--- Information supplied ---

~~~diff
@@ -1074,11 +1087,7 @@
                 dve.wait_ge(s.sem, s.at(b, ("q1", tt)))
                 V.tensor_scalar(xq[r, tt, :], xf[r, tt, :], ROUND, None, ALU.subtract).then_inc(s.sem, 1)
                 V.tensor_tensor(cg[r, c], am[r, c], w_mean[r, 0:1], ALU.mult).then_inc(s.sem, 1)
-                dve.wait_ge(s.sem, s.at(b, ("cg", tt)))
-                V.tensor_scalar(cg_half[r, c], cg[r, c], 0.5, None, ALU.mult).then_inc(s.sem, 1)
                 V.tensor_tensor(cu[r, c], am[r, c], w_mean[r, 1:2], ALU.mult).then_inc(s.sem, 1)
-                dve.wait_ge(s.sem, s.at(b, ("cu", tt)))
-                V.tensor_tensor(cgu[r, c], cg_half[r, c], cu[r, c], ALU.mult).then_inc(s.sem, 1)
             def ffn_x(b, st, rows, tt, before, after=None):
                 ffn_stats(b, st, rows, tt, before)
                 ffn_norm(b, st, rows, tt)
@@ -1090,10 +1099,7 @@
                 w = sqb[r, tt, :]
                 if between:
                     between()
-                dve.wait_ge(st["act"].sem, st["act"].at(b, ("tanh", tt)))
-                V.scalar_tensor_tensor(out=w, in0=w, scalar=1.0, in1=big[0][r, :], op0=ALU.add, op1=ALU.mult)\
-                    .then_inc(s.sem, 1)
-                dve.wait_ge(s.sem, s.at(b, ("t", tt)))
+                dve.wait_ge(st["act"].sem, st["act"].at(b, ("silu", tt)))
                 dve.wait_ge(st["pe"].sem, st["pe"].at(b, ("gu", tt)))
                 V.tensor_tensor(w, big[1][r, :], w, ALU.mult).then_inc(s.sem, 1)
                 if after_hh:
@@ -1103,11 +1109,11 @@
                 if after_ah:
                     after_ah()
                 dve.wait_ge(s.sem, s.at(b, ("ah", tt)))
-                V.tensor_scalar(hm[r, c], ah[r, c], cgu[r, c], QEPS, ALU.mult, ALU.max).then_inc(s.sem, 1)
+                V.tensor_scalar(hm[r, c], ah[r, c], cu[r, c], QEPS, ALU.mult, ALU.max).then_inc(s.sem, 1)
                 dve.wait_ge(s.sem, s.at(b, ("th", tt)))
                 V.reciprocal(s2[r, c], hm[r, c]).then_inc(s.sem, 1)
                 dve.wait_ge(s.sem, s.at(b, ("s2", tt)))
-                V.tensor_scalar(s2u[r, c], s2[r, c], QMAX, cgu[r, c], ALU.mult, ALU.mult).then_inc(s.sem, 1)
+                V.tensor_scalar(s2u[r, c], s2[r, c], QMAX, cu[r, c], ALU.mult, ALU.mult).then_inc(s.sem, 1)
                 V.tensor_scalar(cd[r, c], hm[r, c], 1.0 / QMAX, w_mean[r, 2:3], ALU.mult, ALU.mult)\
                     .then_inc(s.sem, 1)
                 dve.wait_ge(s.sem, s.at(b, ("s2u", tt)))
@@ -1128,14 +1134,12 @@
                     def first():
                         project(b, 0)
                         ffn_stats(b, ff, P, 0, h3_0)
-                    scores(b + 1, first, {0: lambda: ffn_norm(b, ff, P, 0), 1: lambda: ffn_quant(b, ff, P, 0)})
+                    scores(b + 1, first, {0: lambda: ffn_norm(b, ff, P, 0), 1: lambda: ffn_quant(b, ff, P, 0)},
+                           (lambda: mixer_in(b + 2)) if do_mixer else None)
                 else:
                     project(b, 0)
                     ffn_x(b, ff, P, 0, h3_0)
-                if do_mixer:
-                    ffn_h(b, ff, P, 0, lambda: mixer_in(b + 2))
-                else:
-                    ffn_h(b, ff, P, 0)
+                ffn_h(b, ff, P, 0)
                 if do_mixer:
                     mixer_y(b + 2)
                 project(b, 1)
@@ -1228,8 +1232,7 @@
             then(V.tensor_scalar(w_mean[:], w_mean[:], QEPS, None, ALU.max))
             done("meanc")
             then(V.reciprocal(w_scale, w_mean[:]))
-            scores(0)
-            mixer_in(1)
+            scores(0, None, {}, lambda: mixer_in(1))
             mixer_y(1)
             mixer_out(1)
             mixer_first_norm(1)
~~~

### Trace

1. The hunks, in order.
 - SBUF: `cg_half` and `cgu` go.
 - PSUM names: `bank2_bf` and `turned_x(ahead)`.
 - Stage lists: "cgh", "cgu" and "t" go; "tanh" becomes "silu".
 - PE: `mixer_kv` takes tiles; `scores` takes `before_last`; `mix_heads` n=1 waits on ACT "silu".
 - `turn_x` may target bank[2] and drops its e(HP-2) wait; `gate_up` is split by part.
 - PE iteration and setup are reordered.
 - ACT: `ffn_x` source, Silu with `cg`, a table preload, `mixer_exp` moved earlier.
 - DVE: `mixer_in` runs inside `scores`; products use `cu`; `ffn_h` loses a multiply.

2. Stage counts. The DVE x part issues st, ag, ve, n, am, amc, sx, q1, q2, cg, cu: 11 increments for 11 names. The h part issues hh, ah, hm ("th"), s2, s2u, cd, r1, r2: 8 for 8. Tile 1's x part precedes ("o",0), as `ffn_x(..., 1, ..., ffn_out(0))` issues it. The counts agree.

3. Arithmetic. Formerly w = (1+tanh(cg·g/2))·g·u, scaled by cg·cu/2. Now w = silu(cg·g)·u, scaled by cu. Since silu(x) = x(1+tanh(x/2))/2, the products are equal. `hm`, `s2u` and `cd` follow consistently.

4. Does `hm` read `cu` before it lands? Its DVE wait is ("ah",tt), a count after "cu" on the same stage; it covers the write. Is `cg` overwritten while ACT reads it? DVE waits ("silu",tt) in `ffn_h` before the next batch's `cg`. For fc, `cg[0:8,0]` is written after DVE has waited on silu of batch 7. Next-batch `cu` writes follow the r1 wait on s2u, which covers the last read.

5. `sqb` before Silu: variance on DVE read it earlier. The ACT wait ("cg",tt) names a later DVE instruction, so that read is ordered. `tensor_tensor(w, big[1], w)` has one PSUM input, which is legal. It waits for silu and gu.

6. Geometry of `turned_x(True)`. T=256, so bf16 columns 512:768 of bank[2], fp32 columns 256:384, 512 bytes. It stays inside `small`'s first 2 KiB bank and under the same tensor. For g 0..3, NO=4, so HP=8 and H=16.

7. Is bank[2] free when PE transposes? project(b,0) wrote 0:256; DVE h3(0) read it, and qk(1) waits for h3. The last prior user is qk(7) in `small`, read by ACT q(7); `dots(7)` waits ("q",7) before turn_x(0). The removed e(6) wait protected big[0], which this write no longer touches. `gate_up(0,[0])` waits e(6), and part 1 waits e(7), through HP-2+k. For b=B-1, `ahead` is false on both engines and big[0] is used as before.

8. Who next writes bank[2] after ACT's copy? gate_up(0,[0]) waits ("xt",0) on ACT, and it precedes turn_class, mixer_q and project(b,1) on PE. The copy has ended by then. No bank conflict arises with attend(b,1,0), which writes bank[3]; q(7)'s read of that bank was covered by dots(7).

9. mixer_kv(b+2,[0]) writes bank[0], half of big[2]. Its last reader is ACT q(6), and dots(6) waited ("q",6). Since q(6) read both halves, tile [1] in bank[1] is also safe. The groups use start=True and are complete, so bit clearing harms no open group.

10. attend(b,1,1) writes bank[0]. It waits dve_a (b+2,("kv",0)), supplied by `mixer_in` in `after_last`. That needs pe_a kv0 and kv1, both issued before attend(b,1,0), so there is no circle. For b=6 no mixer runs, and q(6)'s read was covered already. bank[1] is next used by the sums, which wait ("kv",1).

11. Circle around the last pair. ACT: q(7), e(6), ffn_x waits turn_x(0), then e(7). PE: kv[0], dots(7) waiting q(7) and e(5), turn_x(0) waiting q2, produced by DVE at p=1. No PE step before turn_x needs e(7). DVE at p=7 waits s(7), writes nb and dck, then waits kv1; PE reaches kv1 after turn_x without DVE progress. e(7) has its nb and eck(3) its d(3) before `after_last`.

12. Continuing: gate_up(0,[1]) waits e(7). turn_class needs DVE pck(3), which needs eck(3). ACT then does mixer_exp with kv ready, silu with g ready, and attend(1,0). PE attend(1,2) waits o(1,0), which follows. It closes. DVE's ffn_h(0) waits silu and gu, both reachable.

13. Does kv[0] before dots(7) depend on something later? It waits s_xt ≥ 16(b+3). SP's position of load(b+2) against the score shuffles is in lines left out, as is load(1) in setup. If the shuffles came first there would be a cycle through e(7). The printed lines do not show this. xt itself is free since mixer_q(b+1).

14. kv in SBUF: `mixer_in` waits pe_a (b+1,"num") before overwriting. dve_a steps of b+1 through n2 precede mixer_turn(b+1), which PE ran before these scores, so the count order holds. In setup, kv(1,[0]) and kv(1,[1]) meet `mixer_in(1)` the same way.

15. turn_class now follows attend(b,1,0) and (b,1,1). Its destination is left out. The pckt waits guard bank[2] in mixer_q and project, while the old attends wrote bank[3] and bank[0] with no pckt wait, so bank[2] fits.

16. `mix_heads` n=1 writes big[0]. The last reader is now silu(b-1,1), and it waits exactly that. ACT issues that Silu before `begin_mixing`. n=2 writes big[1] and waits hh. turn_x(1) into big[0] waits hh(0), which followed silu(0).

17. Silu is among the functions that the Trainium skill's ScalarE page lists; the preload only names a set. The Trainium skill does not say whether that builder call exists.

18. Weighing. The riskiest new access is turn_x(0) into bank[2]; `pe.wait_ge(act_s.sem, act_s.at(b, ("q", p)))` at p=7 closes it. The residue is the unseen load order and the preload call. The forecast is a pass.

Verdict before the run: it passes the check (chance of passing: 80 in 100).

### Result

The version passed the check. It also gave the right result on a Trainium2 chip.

---

Task description
Each line of the entries that contains the word "check" should be listed.

Answer area
Verdict before the run: it passes the check (chance of passing: 80 in 100).
The version passed the check. It also gave the right result on a Trainium2 chip.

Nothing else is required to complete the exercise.